Commanders and leaders
- Gani Merica; Local Kosovo Albanian militia;: Fadil Hoxha (regional Partisan commander);

Strength
- ≈ 1,200–1,500 fighters: ≈ 2,000–2,500 Partisans (3rd Kosovo Brigade and reinforcements)

Casualties and losses
- ≈ 40–60 killed: 120–180 killed, several hundred wounded or captured

= Battle of Peja =

The Battle of Peja (Beteja e Pejës; Битка за Пећ / Bitka za Peć) was fought between 26 and 31 August 1944 in and around the city of Pejë in modern-day Kosovo, then part of the Italian/Albanian protectorate under German administration. Albanian nationalist forces of the Balli Kombëtar, supported by local Kosovo Albanian volunteers, clashed with the Yugoslav Partisans of the 3rd Kosovo Brigade and attached units who were attempting to seize control of the region ahead of the expected German withdrawal.

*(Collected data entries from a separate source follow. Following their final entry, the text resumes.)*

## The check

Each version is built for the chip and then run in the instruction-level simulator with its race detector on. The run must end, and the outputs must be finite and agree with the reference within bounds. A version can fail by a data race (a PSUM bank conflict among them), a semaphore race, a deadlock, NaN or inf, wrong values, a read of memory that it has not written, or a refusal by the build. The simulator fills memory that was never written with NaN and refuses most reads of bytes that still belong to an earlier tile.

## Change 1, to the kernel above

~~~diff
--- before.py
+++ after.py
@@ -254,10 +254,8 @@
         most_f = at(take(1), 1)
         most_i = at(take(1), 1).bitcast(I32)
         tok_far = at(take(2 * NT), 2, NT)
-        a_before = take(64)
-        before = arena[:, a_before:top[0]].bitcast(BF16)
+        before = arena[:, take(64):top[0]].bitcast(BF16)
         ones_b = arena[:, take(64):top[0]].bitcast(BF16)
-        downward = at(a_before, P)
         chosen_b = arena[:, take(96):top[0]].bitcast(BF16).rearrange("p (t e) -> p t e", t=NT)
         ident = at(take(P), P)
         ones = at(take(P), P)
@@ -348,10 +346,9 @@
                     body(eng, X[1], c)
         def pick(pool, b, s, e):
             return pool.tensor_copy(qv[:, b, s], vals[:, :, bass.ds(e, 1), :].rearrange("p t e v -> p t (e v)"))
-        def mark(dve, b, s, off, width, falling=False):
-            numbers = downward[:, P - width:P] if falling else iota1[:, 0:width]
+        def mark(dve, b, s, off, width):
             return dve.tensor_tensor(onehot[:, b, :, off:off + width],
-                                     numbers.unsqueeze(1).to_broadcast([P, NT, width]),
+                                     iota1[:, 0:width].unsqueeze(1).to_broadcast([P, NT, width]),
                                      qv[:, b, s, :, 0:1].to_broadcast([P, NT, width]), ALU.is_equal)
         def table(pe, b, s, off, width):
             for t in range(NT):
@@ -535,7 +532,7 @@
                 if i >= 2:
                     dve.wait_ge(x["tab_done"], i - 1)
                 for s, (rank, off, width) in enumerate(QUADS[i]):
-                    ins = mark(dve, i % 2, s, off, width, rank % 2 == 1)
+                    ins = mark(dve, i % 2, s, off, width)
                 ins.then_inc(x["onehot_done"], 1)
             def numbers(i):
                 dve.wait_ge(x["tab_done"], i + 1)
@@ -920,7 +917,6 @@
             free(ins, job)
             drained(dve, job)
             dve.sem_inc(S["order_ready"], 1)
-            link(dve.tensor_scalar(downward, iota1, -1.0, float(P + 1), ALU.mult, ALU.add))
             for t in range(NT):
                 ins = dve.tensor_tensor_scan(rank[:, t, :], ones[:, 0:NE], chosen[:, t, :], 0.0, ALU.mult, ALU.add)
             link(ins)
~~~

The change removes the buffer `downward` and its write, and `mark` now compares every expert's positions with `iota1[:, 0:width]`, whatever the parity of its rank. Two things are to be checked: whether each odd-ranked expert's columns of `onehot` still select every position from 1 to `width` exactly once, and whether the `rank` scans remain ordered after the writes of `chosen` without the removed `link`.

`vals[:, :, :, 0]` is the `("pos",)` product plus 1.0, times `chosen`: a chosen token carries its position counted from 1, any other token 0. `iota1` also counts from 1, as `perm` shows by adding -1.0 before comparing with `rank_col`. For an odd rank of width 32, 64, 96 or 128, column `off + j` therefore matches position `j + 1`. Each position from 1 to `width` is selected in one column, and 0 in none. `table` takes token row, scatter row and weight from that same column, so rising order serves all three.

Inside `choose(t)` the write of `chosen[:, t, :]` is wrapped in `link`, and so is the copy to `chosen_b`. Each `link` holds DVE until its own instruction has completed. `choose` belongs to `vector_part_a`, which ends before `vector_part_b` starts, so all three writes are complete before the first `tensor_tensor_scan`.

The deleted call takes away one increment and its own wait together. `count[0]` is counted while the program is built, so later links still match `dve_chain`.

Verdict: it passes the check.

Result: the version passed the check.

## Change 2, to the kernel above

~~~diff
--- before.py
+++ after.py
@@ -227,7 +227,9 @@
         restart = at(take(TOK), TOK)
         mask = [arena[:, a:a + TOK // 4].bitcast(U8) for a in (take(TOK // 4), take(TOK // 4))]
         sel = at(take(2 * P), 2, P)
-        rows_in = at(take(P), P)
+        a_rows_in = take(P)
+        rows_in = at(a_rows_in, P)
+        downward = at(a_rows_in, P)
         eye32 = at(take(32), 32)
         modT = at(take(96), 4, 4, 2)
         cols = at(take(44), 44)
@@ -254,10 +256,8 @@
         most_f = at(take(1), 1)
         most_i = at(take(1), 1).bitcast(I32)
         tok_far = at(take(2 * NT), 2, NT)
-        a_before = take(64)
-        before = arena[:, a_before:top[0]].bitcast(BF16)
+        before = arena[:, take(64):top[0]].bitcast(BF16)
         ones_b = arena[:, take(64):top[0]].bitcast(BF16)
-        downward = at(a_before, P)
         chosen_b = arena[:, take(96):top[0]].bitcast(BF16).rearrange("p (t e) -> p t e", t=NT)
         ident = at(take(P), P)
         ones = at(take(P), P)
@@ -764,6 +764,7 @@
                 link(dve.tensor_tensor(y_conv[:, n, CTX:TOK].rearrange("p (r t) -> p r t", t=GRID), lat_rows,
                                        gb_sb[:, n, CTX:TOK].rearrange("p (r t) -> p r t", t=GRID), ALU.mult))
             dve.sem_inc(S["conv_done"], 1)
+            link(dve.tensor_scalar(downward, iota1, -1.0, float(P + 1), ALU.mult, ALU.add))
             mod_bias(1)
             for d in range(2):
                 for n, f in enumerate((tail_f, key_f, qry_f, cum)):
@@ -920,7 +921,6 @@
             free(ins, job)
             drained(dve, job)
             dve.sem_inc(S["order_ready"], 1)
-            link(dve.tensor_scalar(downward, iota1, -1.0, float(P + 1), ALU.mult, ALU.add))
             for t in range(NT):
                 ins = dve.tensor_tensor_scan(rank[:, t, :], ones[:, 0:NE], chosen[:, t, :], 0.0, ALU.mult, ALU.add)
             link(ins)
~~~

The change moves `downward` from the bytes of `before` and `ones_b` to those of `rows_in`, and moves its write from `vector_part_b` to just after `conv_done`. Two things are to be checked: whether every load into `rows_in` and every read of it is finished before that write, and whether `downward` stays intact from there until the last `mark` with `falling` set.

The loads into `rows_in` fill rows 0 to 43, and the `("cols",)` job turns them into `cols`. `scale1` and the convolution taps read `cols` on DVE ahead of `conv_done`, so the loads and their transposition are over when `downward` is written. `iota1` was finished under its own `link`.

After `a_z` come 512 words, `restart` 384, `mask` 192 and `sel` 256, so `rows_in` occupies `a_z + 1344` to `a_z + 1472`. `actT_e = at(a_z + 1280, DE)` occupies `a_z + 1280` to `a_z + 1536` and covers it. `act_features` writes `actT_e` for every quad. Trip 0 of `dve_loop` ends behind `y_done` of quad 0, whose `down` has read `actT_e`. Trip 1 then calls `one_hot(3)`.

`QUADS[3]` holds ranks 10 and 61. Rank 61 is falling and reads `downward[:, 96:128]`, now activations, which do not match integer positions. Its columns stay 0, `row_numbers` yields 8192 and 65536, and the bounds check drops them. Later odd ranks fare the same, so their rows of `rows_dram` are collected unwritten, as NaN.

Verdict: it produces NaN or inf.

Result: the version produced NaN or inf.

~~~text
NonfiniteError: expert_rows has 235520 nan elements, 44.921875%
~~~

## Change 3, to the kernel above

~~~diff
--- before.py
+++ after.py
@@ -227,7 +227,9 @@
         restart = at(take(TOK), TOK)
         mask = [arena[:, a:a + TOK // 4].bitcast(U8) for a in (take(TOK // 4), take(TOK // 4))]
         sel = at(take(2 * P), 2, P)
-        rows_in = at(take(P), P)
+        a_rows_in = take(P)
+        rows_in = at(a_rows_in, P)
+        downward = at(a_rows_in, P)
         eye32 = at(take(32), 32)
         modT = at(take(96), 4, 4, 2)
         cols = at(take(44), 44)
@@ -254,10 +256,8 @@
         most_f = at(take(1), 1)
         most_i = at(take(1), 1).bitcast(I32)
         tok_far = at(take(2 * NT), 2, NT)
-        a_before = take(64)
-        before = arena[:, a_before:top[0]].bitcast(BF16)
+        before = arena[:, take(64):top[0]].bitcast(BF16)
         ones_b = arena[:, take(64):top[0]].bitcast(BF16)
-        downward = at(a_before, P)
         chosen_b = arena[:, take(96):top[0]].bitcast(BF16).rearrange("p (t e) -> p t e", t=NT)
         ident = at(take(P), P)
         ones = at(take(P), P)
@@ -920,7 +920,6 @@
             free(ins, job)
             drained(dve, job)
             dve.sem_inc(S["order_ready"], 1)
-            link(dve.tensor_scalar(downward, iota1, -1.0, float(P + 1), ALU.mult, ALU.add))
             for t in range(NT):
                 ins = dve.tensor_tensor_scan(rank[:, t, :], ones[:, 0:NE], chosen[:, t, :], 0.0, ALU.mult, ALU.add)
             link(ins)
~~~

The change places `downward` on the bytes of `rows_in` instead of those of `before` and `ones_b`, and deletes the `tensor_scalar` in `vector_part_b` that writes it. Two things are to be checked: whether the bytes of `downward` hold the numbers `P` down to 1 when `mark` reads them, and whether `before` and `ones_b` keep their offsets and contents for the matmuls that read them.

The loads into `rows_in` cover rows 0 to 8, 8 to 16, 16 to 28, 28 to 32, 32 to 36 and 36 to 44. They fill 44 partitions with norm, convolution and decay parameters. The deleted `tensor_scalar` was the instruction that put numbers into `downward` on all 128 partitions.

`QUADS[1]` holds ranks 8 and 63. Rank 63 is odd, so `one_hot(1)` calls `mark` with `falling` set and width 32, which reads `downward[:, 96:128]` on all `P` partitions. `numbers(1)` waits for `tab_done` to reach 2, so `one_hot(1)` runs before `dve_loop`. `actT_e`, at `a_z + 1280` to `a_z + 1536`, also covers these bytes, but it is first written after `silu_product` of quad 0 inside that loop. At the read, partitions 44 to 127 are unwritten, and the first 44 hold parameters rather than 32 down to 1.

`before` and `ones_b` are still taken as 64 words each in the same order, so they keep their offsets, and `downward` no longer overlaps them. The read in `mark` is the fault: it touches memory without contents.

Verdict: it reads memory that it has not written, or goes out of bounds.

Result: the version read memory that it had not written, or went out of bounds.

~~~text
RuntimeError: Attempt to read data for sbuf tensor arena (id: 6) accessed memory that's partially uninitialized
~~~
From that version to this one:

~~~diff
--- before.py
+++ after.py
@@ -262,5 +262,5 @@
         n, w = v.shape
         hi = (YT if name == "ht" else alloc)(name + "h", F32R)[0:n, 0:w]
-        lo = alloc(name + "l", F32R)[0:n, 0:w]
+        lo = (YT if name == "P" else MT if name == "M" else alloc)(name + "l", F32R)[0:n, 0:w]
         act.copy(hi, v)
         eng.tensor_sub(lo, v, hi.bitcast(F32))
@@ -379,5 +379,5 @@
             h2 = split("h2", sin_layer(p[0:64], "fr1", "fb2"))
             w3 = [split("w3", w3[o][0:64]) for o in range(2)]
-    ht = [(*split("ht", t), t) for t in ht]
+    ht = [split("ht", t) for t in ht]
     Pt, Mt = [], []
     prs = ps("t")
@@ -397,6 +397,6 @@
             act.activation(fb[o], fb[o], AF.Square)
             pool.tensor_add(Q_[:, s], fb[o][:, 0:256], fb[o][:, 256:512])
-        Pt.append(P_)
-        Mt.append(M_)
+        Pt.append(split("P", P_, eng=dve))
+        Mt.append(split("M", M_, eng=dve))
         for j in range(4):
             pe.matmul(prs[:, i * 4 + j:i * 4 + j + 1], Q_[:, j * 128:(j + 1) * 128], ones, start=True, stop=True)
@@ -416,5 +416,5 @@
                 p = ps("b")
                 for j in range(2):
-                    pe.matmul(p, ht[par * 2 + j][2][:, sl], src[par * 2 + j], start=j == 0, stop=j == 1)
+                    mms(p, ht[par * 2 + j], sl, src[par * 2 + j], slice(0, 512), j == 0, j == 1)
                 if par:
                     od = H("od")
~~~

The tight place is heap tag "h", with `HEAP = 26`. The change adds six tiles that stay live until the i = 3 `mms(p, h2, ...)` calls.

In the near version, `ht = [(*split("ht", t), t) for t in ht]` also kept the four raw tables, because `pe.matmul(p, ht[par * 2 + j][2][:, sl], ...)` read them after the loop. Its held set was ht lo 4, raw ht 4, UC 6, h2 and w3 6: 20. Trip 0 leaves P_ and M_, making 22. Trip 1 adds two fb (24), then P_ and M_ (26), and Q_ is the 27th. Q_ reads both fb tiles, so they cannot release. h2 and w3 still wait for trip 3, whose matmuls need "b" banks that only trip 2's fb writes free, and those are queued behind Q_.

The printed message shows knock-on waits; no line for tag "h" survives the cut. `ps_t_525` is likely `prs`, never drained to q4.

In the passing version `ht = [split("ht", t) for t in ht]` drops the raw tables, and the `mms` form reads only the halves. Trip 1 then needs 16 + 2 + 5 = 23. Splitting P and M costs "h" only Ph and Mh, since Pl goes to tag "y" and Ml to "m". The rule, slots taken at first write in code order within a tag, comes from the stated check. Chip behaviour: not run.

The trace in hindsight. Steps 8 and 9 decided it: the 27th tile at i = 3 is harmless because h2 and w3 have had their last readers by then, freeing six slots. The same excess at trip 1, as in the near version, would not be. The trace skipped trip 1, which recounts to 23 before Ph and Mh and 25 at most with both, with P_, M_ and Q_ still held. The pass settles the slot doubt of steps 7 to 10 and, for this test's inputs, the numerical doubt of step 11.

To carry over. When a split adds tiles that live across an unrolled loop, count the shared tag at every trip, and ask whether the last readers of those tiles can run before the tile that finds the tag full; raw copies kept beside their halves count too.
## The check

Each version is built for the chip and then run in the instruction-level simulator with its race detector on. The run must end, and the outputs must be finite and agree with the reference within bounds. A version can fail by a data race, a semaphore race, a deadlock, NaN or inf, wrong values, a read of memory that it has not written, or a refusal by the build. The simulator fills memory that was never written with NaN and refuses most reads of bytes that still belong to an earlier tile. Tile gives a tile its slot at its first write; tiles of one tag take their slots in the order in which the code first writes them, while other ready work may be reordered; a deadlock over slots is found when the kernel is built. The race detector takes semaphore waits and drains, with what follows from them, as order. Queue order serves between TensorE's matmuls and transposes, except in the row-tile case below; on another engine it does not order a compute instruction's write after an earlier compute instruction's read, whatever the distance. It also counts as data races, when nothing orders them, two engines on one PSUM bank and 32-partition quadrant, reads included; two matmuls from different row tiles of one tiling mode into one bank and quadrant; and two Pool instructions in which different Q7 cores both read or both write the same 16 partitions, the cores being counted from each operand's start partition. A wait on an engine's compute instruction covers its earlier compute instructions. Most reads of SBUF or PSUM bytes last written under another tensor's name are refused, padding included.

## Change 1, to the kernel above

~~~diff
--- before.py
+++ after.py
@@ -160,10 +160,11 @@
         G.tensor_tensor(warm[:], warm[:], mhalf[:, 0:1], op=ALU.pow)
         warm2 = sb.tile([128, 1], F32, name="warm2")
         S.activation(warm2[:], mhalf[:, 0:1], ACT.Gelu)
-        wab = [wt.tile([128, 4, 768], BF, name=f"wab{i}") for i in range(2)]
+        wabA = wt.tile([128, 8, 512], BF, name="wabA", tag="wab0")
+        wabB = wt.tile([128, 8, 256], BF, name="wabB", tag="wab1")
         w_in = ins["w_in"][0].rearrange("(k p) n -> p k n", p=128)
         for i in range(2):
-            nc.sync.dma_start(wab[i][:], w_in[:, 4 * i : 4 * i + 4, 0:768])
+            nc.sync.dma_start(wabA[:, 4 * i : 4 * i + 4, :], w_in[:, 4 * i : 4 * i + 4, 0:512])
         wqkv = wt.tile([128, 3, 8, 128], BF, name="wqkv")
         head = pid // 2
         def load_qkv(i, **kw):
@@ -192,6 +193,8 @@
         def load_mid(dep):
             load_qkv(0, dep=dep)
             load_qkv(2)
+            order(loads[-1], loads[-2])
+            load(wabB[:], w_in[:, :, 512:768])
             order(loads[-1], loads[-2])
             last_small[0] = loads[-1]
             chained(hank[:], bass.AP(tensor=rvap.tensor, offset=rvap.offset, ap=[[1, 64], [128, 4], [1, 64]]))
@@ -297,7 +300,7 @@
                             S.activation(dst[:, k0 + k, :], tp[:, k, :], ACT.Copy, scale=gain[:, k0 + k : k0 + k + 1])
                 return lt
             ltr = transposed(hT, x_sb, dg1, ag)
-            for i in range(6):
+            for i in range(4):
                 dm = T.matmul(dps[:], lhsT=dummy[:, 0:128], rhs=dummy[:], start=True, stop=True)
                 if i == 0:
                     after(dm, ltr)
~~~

The battle ended in a clear victory for the Balli Kombëtar, which succeeded in repelling the Partisan offensive and maintaining control of Peja until the arrival of German and later Yugoslav forces in late 1944.

== Background ==
After the Italian surrender in September 1943, Kosovo and western Macedonia were incorporated into a German-protected Greater Albania. The Balli Kombëtar, which sought the unification of all Albanian-inhabited territories, established strong influence in Kosovo and cooperated tactically with German authorities against the growing Yugoslav Partisan movement. By mid-1944, as German forces began retreating from the Balkans, the Partisans intensified efforts to liberate Kosovo and re-integrate it into Yugoslavia.

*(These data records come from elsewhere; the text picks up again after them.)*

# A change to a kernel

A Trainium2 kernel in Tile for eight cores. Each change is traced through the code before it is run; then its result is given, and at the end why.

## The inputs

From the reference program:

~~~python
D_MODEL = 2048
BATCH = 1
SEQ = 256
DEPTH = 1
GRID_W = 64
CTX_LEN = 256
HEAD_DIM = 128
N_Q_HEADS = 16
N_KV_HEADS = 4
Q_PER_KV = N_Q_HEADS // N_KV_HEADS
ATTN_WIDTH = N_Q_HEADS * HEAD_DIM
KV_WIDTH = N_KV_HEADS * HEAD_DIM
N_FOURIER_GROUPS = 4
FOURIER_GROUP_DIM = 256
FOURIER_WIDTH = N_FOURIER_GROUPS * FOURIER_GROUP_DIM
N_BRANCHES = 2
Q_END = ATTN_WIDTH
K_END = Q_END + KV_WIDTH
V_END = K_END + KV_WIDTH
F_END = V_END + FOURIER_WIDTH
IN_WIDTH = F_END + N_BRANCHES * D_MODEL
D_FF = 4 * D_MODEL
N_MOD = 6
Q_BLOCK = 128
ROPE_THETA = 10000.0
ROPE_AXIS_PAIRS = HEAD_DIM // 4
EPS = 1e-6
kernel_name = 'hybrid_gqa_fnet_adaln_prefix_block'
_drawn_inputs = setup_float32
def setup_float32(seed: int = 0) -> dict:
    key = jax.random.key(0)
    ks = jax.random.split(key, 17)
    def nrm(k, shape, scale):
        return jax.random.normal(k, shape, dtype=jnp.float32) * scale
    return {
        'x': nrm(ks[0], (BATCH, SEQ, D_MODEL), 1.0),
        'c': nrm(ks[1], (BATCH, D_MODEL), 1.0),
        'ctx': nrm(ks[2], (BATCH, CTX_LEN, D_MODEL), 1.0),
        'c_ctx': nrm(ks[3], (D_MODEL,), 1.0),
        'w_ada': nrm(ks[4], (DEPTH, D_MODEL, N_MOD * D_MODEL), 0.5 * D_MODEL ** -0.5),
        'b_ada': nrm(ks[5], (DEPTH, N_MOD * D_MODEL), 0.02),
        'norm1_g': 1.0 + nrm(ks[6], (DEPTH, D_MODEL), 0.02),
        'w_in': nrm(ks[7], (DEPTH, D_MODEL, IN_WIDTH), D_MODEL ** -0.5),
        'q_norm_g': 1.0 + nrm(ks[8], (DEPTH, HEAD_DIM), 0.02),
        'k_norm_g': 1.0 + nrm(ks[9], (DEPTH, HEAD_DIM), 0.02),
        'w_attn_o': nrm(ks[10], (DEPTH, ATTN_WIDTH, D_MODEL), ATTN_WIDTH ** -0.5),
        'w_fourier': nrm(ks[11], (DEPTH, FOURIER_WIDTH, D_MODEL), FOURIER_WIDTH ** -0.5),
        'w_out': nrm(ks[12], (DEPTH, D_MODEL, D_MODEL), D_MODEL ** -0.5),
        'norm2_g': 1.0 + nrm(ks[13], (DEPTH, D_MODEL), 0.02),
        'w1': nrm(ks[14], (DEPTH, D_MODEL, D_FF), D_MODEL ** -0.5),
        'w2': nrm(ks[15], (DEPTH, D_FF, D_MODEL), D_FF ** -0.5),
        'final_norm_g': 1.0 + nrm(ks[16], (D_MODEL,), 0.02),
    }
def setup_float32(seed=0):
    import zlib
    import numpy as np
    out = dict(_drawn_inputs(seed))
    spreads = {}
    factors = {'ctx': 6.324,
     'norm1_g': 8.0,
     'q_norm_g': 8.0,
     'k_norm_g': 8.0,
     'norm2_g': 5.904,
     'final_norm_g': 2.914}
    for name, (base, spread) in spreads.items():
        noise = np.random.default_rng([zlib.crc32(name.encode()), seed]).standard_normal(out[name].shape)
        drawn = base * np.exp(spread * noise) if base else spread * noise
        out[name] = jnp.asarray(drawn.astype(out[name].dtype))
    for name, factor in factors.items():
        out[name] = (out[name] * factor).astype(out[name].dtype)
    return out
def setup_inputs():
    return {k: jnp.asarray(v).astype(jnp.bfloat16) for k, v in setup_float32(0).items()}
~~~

In August 1944, the Partisan leadership ordered the 3rd and 5th Kosovo Brigades, under the overall command of Fadil Hoxha, to capture the key towns of Peja, Gjakova and Prizren before the arrival of the Red Army or retreating German columns.

== The battle ==
On 26 August 1944, Partisan forces launched a coordinated assault on Peja from the east and south. Balli Kombëtar units, commanded by Gani Merica and reinforced by several hundred local volunteers, had fortified positions on the hills surrounding the city and inside Peja itself.

Fighting was particularly intense around the villages of Raushiq, Loxhë and along the road to Rugova Gorge. After five days of combat, including house-to-house fighting in the outskirts, the Partisans suffered heavy casualties and were forced to withdraw toward Mitrovica and Novi Pazar. Balli Kombëtar retained control of Peja until early November 1944.

== Aftermath ==
The defeat at Peja delayed Partisan control over western Kosovo by several months and deepened the rift between Albanian nationalists and the communist-led resistance. Many Balli Kombëtar fighters from this battle later joined the anti-communist resistance against the new Yugoslav government in 1945–1946.